Все важностью наследственною в нем

И роскошью дышало вековою…

Сказка для детей

* * *

Давно когда-то, за Москвой-рекой,

На Пятницкой, у самого канала…

Был дом угольный…

Последние три строки – начало безымянной поэмы (в некоторых изданиях печатается как вторая глава «Сашки»).

Покуда дочь была жива, ни о ком и ни о чем, кроме ее нездоровья, Елизавета Алексеевна ни думать, ни чувствовать не могла. Даже внук попадал в круг ее забот лишь в те краткие промежутки, когда она начинала надеяться. Не на чудо, нет – на отсрочку самого страшного. Мальчишка, брошенный, весь в золотушных струпьях, был так слаб, что даже не плакал, а тихонько-тихонько, по-щенячьи, прижавшись к отцу, не спускавшему сына с рук, поскуливал. Ополоумевшая от неутешного горя, Арсеньева даже не заметила, что зять, не дождавшись сороковин и не поставив ее в известность, исчез. Как потом выяснилось, договорился с обозными мужиками, дабы подкинули до почтового тракта, и ничего, кроме Машиного альбомчика да портретов, своего и жениного, парных, не взял. И сына – угрозы не исполнив – не увез. Но пока мальчишку искали, пока не нашли в людской спящего, Елизавета Алексеевна чуть умом не тронулась. Раздевая, плакала: рубашонку сколько дней не меняли, прилипла к струпьям. Ну, нет – этого она судьбе-злодейке не отдаст.

Глава четвертая

Приказав продать несчастливый дом и утвердив с братом Афанасием Алексеевичем план новой постройки, ему же и хлопоты, и надзор поручив, госпожа Арсеньева занялась подготовкой целительного – на Кавказские Воды – путешествия. Двигались караваном: брат, племянники, племянницы…

Поездка оказалась неудачной. Водяной доктор, давний знакомец Екатерины Алексеевны Хастатовой, никакого лечения, кроме горячего серного обтирания, внуку не назначил. Привозите, мол, года через два, не раньше. И обязательно в мае. Елизавета Алексеевна уже и сама поняла: поторопилась. Мишенька плохо переносил жару. Слава богу, у Кати и впрямь «земной рай». В Шелковой и переждали жару и с первой же подходящей оказией двинулись восвояси.

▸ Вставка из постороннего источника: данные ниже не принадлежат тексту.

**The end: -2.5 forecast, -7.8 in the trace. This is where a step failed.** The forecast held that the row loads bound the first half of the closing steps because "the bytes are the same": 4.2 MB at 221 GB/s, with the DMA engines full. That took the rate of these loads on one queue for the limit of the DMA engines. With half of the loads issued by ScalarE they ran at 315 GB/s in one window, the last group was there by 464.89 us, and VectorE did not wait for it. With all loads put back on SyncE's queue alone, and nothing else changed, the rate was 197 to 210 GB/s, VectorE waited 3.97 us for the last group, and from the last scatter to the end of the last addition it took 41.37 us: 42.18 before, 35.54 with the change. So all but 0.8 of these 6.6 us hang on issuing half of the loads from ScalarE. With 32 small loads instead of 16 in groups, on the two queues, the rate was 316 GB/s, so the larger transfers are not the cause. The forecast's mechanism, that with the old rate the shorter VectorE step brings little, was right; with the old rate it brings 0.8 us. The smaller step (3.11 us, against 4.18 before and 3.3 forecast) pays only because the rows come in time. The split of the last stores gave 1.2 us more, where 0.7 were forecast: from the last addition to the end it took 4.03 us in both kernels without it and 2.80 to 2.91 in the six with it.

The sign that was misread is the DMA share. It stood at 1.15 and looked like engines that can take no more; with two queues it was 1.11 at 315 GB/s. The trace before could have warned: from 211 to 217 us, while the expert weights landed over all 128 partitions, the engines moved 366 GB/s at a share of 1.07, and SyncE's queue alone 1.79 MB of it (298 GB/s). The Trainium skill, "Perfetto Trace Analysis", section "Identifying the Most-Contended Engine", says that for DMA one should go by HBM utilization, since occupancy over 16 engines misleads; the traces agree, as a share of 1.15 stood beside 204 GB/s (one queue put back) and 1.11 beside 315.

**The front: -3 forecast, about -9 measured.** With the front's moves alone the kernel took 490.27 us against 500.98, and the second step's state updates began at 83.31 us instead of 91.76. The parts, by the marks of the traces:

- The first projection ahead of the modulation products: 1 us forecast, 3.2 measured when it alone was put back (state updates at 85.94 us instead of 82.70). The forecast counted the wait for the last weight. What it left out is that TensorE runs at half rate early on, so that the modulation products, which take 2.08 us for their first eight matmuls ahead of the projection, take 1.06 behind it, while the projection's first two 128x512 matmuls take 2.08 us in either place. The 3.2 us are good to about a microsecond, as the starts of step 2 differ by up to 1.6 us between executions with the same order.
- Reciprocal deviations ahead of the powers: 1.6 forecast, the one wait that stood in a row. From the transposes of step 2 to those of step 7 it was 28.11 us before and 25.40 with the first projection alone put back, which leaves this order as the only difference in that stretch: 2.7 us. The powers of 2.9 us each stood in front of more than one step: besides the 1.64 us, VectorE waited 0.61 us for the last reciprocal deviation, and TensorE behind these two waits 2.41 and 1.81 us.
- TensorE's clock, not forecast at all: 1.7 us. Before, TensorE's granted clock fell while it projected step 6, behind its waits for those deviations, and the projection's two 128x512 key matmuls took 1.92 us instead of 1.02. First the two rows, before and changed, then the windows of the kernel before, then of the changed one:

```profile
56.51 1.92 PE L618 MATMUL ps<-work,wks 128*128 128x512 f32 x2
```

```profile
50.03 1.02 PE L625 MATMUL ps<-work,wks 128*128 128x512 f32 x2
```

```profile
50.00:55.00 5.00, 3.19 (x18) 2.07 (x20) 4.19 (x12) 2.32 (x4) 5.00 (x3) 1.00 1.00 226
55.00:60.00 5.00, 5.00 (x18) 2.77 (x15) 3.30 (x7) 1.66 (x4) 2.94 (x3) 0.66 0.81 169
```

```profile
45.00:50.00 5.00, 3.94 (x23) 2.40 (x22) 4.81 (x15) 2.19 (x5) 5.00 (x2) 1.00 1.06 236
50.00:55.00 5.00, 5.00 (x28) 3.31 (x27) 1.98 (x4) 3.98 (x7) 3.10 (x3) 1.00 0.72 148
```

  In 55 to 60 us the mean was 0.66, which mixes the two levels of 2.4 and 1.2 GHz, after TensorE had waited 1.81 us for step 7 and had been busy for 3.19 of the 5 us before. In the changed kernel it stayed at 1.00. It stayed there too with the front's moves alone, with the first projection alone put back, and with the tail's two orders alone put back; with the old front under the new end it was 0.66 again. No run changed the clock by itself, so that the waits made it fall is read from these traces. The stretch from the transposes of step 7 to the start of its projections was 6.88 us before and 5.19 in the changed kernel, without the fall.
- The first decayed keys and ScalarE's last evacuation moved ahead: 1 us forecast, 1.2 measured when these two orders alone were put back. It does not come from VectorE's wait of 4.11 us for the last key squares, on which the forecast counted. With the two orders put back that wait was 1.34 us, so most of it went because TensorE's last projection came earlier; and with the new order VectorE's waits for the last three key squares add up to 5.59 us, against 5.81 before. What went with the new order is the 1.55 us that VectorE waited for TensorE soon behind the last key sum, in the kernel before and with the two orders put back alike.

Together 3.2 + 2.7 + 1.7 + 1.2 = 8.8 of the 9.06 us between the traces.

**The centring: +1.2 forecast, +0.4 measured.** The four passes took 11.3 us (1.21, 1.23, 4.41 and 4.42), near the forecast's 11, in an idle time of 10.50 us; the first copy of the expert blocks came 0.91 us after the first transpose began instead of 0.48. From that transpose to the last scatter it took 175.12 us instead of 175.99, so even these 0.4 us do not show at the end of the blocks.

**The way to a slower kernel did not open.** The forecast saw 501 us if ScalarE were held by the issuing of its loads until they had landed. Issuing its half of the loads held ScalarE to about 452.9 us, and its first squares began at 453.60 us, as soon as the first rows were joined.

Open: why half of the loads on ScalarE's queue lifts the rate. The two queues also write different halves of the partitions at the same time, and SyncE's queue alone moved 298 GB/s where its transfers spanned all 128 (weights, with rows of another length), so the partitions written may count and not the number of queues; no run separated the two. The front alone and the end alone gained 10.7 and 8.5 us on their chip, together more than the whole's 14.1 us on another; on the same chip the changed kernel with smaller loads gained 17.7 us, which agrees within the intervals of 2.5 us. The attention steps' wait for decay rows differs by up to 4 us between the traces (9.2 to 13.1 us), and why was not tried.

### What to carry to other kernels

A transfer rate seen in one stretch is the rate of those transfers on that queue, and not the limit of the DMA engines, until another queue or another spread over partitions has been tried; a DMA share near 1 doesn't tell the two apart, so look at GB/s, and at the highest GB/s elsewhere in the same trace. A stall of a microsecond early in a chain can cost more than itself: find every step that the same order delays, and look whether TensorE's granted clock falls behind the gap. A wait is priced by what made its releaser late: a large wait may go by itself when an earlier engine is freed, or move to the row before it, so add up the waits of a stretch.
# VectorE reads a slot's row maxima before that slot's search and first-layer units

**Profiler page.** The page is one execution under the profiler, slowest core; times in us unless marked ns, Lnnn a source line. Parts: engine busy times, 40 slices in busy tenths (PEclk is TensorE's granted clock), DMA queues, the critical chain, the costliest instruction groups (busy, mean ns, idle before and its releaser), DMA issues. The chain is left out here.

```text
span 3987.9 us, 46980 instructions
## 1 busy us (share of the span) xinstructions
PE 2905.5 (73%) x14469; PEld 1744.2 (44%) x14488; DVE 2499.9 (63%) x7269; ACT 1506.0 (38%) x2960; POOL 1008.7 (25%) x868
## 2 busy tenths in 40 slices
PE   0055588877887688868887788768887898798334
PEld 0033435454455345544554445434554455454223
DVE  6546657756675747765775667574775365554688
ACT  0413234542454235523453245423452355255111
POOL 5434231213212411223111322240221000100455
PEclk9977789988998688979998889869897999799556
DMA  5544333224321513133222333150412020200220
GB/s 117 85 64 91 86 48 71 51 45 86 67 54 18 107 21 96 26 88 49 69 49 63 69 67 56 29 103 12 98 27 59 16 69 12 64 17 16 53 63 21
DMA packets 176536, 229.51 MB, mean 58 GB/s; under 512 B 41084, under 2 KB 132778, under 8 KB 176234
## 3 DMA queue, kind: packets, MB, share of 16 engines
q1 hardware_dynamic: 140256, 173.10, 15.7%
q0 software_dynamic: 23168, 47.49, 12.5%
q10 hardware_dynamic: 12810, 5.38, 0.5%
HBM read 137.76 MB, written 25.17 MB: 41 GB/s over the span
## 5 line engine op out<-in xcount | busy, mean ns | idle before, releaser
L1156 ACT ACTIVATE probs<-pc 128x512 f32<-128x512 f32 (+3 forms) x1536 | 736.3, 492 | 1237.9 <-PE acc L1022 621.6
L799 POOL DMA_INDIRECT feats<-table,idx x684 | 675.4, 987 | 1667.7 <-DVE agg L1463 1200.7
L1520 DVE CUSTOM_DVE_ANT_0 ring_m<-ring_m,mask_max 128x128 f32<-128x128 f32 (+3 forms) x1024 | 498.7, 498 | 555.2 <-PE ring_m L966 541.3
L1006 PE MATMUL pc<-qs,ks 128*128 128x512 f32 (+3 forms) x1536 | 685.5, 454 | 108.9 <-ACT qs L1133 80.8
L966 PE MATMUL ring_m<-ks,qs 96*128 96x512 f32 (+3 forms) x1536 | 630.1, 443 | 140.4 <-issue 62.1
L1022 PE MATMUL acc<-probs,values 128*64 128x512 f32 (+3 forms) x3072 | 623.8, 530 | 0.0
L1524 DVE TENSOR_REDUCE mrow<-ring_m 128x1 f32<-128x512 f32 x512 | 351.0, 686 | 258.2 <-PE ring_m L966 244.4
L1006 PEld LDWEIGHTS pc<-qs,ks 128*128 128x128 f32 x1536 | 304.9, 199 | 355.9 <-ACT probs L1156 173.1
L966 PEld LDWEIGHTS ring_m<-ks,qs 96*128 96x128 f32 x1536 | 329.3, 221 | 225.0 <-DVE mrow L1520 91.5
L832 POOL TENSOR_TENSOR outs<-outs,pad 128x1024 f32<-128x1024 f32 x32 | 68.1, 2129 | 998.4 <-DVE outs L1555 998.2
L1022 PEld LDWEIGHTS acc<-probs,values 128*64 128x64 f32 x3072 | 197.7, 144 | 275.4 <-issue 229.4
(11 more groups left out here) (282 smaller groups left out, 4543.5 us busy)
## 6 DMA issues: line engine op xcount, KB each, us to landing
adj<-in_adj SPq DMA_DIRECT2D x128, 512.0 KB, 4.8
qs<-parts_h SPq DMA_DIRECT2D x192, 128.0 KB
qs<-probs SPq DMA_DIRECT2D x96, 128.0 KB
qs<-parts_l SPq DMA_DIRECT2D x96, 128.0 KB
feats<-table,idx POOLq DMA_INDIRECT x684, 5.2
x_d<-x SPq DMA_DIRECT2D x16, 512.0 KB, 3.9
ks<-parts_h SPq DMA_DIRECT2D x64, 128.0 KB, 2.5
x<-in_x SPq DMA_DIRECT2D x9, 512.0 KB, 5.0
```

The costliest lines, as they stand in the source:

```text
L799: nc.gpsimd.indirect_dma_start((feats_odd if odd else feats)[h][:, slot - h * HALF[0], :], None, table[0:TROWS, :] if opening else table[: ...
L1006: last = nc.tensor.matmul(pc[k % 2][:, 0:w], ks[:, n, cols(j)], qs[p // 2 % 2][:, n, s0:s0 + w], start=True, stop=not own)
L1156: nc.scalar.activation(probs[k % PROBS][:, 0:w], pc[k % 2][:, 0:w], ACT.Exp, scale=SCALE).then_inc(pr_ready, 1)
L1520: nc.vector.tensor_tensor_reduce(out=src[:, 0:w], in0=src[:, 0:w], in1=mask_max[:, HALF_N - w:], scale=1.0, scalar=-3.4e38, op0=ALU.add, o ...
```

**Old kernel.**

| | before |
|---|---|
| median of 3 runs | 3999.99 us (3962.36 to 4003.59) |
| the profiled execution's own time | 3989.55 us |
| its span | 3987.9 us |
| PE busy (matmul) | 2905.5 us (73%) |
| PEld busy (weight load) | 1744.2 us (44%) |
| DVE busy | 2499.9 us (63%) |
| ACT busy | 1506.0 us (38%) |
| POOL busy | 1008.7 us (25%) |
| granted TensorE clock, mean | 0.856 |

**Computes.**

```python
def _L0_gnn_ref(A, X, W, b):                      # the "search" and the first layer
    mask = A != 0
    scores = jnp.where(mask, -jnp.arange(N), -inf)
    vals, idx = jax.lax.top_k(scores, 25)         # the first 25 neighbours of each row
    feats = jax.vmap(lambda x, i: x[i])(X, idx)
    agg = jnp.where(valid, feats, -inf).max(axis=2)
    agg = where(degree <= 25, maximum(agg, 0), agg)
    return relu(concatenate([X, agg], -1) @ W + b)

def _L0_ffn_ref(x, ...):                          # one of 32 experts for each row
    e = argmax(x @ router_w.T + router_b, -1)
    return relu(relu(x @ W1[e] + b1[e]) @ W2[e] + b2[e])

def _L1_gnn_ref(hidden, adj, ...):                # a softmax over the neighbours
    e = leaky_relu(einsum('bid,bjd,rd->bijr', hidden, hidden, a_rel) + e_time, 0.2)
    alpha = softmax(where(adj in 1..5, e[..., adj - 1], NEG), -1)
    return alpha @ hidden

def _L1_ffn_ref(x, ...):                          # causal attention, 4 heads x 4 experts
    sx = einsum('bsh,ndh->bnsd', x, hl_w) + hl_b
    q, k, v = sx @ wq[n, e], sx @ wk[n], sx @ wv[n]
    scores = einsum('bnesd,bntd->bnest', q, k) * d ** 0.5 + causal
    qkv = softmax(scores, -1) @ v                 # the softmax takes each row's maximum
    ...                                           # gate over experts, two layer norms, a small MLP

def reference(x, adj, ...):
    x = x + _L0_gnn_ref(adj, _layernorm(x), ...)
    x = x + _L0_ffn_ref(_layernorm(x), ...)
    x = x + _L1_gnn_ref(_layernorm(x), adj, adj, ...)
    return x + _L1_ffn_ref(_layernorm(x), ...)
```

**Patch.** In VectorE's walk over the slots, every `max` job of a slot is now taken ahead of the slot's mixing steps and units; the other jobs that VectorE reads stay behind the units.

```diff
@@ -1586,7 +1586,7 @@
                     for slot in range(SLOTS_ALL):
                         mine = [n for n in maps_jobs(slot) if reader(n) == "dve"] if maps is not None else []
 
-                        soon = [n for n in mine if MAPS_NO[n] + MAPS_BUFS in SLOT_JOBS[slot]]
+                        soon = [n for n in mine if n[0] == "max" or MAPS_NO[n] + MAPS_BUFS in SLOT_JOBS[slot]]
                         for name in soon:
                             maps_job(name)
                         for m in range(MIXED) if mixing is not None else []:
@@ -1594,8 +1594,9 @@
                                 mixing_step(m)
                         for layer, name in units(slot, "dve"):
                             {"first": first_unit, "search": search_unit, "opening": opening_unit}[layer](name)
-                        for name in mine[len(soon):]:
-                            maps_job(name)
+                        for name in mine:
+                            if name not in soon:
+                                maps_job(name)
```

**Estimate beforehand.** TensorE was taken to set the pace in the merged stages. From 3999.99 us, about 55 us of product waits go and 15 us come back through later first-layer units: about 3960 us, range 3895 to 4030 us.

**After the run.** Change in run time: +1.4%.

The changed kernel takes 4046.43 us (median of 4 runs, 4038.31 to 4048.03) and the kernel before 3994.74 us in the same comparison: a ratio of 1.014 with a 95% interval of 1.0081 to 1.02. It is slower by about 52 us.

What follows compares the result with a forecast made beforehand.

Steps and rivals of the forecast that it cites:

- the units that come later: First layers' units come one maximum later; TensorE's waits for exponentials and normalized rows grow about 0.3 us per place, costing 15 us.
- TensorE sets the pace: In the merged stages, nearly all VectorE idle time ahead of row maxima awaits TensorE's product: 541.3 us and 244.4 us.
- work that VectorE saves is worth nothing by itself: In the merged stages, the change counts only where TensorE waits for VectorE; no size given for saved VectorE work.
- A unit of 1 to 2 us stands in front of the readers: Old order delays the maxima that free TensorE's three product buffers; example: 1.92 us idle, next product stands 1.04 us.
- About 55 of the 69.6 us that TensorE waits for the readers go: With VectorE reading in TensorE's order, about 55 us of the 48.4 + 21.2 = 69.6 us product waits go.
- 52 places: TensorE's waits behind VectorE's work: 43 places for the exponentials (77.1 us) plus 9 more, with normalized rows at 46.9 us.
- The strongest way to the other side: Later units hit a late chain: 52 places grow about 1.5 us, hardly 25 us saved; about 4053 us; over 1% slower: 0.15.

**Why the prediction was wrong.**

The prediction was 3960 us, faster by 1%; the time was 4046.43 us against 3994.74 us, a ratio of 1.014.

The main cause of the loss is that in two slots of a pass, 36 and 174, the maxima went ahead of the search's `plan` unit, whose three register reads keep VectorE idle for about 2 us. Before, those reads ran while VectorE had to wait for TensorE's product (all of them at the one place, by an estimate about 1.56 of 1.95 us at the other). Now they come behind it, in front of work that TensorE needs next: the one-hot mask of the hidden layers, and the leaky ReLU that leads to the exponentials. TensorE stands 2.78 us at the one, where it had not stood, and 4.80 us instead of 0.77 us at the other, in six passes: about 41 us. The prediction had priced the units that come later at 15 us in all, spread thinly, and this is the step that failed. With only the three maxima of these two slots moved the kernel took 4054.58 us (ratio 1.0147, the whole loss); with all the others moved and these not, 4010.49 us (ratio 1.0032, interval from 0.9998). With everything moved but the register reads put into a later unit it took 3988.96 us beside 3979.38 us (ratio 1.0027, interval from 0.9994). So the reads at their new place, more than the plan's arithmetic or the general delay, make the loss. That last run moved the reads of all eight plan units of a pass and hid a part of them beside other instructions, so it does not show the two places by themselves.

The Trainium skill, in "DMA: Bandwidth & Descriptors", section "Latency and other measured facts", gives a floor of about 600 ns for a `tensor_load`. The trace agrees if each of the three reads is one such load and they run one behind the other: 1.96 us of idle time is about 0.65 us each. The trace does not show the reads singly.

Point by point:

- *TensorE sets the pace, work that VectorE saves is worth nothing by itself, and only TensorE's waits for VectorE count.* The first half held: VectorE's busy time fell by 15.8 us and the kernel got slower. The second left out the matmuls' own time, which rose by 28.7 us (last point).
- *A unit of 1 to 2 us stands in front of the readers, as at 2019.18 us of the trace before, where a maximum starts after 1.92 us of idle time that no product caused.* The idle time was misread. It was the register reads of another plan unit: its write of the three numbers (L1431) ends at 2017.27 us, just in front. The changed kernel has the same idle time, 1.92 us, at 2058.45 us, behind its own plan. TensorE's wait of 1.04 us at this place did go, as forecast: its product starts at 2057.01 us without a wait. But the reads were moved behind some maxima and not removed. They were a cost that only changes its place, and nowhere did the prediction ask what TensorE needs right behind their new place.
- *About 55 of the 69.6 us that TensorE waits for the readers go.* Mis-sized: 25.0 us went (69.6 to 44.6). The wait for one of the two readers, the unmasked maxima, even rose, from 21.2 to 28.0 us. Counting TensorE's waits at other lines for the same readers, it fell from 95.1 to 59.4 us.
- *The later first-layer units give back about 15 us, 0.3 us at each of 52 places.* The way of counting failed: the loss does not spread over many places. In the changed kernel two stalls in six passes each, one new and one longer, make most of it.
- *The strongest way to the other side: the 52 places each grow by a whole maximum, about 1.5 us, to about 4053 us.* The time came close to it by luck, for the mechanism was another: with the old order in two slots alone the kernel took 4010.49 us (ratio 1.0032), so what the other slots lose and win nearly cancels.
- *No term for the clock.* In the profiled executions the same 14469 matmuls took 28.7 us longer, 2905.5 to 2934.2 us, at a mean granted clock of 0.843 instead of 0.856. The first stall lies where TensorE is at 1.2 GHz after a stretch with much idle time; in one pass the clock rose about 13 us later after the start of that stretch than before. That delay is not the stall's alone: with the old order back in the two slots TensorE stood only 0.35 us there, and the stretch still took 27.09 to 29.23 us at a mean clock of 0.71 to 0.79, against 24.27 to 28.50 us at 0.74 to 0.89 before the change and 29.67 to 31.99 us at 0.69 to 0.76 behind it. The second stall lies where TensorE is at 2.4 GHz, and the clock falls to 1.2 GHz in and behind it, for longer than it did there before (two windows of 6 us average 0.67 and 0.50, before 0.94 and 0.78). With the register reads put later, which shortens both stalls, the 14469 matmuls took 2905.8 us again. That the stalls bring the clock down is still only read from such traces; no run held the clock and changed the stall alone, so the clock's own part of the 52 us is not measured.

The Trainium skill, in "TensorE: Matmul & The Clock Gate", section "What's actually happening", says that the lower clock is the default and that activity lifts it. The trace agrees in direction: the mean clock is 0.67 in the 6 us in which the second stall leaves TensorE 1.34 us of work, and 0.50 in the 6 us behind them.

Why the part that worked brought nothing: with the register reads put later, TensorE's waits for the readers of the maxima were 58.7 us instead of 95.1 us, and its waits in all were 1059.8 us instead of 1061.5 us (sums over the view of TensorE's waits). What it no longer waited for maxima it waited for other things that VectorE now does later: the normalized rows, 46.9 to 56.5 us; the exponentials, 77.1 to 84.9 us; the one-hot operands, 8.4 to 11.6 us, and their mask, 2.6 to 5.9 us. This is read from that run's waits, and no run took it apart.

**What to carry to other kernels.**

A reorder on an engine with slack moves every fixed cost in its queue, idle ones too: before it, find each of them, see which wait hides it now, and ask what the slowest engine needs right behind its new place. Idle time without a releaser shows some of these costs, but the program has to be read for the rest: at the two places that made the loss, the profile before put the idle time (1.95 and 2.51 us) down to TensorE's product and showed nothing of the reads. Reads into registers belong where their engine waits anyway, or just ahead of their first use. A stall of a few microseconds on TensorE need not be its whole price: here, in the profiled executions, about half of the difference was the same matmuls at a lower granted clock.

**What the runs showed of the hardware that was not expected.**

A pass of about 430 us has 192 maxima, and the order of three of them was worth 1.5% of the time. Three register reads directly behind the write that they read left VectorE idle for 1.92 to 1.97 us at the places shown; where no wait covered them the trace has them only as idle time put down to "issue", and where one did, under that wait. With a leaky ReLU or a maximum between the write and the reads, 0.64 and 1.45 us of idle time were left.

Вернуться вернулись, а жить негде. Постройка в Тарханах не завершена; Афанасий Алексеевич плотников не торопил, не ожидал, что Лиза так скоро обернется.

Пришлось коротать зиму в Пензе, в родительском гнезде; теперь там, по смерти батюшки, хозяйничала Наталья. В прежние годы Елизавета Алексеевна с младшей сестрой накоротке не была, а теперь подружилась. Наташа мужских хозяйских забот на себя не брала, за мужем как за каменной стеной, зато по женской части расторопна – и дети веселы и здоровы, и мебель модная, и платья-шляпки из Москвы из французского магазина выписывает. Старшие сестры – и Александра, и Катерина – в Москве что чучелы огородные, а Наталья и в Петербурге своя. Все – на Кавказ, а Наташа – в Петербург: Алешке, ее старшему, тринадцать исполнилось, пора в гвардию пристраивать, пока Мордвинов-старик жив да здрав и Аркадий в силе.

Наташе Елизавета Алексеевна и рассказала про то, в чем Кате, от которой прежде ничего не скрывала, не решилась признаться: Миша, мол, от меня ни на шаг не отходит, а на руки не идет. Силком возьмешь – вырывается, голову сломала, пока поняла: от меня все еще бедой пахнет. И няньку свою, тарханскую, не любит, плюется, капризничает, платок срывает, за волосы дергает. Да и она им, хворым, брезгает. Лебезит, а брезгает. Подумай, Наташа.

Думать думала, да ничего не придумала Наталья Алексеевна. Не придумала, а нашла – через забор высмотрела. Не в Пензе – в Москве. В Москву поздним летом 1820-го они вместе наведались, вместе, втроем, и остановились у Мещериновых, прямых родственников Елизаветы Алексеевны (отец семейства – дядька родной, брат матери). И вот идет Наталья Алексеевна как-то по Сретенке, с Кузнецкого возвращаясь, а из пансиона немецкого мальчишки горохом высыпали, а с ними – фрейлейн, сильно немолодая, но старой не смотрится, чистенькая, накрахмаленная. То ли нянюшка, то ли бонна.